The recipes are all below.
Cheddar Turkey Meatloaf (adapted from a Taste of Home recipe)
2 lb Ground Turkey
1 Onion chopped
1 cup Milk
1 1/4 cups Shredded Cheddar Cheese
2 Eggs
1 cup Raw Oats
1 teaspoons Salt
2/3 cup Ketchup
1 tablespoon Brown Sugar
2 teaspoons Dry Mustard
Mix ground turkey, onion, cheddar cheese, oats, and salt together and then add in the eggs and salt until well mixed.
raw ingredients |
Form into 8 little mounds on a large cookie sheet.
raw meat mounds - yum! |
Mix ketchup, brown sugar, and dry mustard together and put a spoonful onto each meatloaf mound. Bake at 350 for about 45 minutes.
Pole Beans with Bacon
Rinse a off large mess of pole beans (a pound or more) and clip off ends. Snap in half and put into a medium saucepan. Fill partway with water (but don't cover the beans because they will cook down). Put about 1 teaspoon of salt and a half a piece of bacon in the pot. Boil on medium for about 15 minutes or until beans are soft.
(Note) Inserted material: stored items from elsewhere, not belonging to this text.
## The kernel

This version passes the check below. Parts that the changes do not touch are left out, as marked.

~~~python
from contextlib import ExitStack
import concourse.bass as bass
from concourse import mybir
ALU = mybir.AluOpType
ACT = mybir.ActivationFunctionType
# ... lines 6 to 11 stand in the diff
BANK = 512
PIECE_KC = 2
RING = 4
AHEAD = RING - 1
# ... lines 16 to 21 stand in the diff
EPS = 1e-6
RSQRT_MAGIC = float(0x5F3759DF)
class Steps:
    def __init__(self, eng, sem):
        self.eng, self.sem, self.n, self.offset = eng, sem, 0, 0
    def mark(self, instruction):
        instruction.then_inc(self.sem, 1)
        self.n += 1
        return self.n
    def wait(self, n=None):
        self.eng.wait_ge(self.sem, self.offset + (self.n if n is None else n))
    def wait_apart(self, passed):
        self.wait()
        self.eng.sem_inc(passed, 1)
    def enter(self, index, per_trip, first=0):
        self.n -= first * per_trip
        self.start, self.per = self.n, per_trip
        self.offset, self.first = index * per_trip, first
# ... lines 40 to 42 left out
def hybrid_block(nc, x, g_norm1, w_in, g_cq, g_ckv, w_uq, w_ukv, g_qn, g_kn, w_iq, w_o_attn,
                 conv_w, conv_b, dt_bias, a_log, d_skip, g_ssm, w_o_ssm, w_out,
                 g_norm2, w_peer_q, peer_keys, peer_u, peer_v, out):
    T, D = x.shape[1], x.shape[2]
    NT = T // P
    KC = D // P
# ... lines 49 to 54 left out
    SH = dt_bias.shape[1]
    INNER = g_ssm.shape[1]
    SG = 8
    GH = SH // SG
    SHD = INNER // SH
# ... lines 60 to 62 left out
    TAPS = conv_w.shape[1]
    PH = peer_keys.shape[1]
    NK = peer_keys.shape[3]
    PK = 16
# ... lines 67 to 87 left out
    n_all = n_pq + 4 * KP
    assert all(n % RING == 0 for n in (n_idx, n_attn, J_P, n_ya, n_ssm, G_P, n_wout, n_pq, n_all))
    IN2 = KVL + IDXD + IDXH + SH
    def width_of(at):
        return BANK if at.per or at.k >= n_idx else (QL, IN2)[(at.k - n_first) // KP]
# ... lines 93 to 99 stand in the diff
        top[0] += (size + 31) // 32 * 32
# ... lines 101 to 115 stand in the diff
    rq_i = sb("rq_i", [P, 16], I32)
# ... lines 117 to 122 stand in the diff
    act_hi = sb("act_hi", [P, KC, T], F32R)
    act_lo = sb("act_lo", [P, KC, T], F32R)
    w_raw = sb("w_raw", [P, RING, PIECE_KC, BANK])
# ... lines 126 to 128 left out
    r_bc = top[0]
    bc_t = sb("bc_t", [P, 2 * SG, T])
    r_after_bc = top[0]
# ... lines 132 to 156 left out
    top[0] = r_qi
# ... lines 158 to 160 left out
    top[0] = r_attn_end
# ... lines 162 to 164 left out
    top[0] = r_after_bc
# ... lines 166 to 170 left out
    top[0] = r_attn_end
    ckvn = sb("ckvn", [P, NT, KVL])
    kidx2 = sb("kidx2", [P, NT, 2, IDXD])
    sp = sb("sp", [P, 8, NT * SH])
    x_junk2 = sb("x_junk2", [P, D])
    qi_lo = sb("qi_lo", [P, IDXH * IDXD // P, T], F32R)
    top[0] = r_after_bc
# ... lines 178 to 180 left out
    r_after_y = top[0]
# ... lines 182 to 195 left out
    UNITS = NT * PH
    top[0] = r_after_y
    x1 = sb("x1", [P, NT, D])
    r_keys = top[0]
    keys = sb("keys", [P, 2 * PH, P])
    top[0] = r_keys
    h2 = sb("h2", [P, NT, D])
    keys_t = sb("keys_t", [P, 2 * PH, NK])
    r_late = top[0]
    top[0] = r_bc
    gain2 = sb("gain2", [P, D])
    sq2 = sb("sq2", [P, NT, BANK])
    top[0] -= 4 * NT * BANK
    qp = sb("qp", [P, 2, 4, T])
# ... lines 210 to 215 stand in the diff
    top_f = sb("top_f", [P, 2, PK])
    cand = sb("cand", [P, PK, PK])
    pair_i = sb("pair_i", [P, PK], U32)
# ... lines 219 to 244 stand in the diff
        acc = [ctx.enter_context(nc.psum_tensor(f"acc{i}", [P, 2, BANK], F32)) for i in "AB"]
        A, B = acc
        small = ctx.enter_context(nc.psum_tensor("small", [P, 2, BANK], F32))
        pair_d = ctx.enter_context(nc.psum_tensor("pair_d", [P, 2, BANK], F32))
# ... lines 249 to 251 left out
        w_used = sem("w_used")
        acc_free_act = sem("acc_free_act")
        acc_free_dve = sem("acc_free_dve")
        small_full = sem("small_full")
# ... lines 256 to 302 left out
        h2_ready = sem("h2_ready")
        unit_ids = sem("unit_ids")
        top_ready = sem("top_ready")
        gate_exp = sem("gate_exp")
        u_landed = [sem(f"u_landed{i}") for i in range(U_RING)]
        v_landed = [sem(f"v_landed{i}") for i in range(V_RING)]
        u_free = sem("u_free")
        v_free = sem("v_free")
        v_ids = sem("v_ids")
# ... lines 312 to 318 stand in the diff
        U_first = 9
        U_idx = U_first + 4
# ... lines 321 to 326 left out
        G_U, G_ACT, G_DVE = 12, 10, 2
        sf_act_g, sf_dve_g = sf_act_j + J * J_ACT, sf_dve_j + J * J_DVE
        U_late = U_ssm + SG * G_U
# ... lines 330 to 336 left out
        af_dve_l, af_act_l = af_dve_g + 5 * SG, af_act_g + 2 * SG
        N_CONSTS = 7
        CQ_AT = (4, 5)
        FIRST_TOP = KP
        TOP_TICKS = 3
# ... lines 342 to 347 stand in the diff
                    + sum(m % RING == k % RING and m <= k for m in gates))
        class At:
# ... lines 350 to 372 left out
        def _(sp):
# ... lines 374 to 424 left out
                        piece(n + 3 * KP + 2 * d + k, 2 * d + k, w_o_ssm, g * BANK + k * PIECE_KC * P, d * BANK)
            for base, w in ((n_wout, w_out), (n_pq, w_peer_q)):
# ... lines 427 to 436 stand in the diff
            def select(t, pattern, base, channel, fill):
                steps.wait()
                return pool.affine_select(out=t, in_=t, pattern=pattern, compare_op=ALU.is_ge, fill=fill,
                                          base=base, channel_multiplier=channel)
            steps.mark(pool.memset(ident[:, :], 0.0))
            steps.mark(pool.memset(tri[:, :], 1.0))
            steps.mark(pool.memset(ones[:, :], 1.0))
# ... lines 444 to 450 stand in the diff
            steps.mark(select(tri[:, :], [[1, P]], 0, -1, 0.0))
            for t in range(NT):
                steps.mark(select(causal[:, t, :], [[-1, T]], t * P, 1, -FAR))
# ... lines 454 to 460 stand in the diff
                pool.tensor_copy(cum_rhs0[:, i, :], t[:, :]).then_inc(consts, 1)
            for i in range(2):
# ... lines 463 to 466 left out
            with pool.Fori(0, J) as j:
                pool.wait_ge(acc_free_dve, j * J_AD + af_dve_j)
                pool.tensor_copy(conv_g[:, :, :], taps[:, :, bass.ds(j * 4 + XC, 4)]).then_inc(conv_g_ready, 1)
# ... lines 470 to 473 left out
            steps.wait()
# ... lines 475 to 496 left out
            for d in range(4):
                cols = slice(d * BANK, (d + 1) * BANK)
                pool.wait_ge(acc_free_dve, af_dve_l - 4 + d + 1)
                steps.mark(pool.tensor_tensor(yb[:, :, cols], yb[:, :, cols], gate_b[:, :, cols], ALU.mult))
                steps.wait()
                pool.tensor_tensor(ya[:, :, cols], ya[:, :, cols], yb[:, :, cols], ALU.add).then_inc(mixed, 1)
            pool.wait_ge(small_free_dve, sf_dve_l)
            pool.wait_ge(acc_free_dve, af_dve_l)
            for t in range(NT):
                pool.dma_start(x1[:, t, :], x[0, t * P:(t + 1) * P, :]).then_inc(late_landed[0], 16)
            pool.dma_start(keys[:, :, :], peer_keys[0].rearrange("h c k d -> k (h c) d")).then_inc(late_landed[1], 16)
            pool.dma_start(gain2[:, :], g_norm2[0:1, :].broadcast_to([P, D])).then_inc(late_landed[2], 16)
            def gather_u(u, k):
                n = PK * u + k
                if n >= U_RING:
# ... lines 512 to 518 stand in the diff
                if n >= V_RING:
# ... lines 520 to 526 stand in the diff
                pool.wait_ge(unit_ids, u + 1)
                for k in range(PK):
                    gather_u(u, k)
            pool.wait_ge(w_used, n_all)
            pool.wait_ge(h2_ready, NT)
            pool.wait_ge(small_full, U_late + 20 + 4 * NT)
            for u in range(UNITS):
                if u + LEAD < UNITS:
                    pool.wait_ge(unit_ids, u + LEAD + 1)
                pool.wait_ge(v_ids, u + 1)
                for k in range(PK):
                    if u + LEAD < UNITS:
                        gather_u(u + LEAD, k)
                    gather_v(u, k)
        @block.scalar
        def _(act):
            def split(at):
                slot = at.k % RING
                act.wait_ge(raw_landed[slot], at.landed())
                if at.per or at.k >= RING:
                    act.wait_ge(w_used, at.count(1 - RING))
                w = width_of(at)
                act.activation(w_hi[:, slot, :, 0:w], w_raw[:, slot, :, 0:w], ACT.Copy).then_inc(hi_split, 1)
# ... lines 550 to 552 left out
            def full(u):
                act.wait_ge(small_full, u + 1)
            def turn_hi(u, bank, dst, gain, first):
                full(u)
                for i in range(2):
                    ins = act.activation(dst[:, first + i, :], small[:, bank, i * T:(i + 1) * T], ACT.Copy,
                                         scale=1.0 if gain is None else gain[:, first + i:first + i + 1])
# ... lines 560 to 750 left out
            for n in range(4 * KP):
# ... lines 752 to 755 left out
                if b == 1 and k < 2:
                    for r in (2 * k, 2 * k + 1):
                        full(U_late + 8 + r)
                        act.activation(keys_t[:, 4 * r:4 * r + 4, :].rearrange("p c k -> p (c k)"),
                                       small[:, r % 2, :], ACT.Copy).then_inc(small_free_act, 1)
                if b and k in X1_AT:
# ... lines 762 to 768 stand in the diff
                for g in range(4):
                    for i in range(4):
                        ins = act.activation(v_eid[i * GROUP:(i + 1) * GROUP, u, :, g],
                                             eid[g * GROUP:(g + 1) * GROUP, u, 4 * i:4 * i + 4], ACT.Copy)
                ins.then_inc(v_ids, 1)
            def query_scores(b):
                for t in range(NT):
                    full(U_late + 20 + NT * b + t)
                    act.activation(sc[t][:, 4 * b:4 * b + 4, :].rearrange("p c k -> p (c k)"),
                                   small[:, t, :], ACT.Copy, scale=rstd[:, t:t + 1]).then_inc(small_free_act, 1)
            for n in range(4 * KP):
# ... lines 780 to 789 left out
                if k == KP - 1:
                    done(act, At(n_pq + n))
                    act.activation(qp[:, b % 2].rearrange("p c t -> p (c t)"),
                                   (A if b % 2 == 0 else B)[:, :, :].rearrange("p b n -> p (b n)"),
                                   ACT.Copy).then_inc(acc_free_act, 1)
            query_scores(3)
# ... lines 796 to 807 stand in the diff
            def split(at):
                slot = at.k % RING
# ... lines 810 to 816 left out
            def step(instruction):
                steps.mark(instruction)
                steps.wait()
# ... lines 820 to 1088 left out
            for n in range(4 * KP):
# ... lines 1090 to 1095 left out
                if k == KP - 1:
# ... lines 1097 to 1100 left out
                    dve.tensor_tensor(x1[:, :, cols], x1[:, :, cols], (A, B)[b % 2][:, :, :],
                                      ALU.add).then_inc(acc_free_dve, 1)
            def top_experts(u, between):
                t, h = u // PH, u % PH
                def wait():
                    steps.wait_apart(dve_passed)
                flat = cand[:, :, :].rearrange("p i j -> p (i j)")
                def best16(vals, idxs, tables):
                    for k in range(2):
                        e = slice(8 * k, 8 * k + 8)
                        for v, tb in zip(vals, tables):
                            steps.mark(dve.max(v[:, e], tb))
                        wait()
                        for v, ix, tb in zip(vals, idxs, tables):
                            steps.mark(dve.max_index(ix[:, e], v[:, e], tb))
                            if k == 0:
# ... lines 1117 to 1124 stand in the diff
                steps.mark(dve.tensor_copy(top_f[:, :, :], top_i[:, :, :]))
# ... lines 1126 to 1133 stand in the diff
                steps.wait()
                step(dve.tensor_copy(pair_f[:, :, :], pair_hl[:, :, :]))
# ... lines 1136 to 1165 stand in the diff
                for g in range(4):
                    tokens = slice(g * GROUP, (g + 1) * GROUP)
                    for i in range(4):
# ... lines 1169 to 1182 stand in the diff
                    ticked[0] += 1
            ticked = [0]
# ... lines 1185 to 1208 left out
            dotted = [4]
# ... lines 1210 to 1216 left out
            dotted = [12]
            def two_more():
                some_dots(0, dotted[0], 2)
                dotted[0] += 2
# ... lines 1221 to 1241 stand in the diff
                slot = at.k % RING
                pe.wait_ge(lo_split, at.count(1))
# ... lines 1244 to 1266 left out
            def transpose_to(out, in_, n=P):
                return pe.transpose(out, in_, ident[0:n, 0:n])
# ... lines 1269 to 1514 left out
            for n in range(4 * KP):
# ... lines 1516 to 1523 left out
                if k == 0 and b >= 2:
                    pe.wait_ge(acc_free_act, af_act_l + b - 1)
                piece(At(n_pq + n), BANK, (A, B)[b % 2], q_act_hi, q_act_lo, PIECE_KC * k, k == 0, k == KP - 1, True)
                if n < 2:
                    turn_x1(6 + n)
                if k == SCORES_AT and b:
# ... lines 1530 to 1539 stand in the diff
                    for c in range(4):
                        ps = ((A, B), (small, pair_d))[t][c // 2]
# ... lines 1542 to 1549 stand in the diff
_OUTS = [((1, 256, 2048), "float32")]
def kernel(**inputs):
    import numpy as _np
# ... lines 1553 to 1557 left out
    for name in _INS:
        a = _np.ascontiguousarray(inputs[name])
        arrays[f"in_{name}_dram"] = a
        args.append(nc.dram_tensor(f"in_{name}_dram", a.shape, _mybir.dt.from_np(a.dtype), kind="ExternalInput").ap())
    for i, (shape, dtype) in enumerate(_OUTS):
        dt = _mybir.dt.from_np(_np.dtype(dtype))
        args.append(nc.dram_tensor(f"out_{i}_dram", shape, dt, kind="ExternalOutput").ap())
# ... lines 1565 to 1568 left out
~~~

Drop Biscuits (from Cooks Illustrated)
2 cups Flour
2 teaspoons Baking Powder
1/2 teaspoon Baking Soda
1 teaspoon Sugar
3/4 teaspoon Salt
1 cup Cold Buttermilk
8 tablespoons Butter melted
In a measuring bowl combine dry ingredients and set aside. Melt butter in a pyrex measuring cup and set aside to cool briefly (about 5 minutes) then pour in the buttermilk and mix until the butter forms small clumps (the butter is hardening because it is getting cold again from the buttermilk). Pour buttermilk mixture into the dry ingredients and mix with a fork until well incorporated. Dough should be slightly sticky and pull away from the sides of the bowl. Drop batter by large spoonfuls onto a 15x10 cookie sheet and bake at 475 for about 10-12 minutes until just starting to brown on the top.
Fried Squash
4 or more Summer Squash sliced
1 cup Cornmeal
2 teaspoons Salt
Pepper to taste
Put cornmeal and salt into a quart sized ziplock bag and shake to mix then put in the sliced squash and shake again until the squash are coated in the cornmeal.
Squash in the bag with cornmeal |
Heat a large skillet (preferably cast iron) to medium-high and put in a little oil. Put in slices of squash (only one layer thick) and fry the squash on both sides until browned (should take a couple of minutes on each side). Repeat with the rest of the squash. Serve.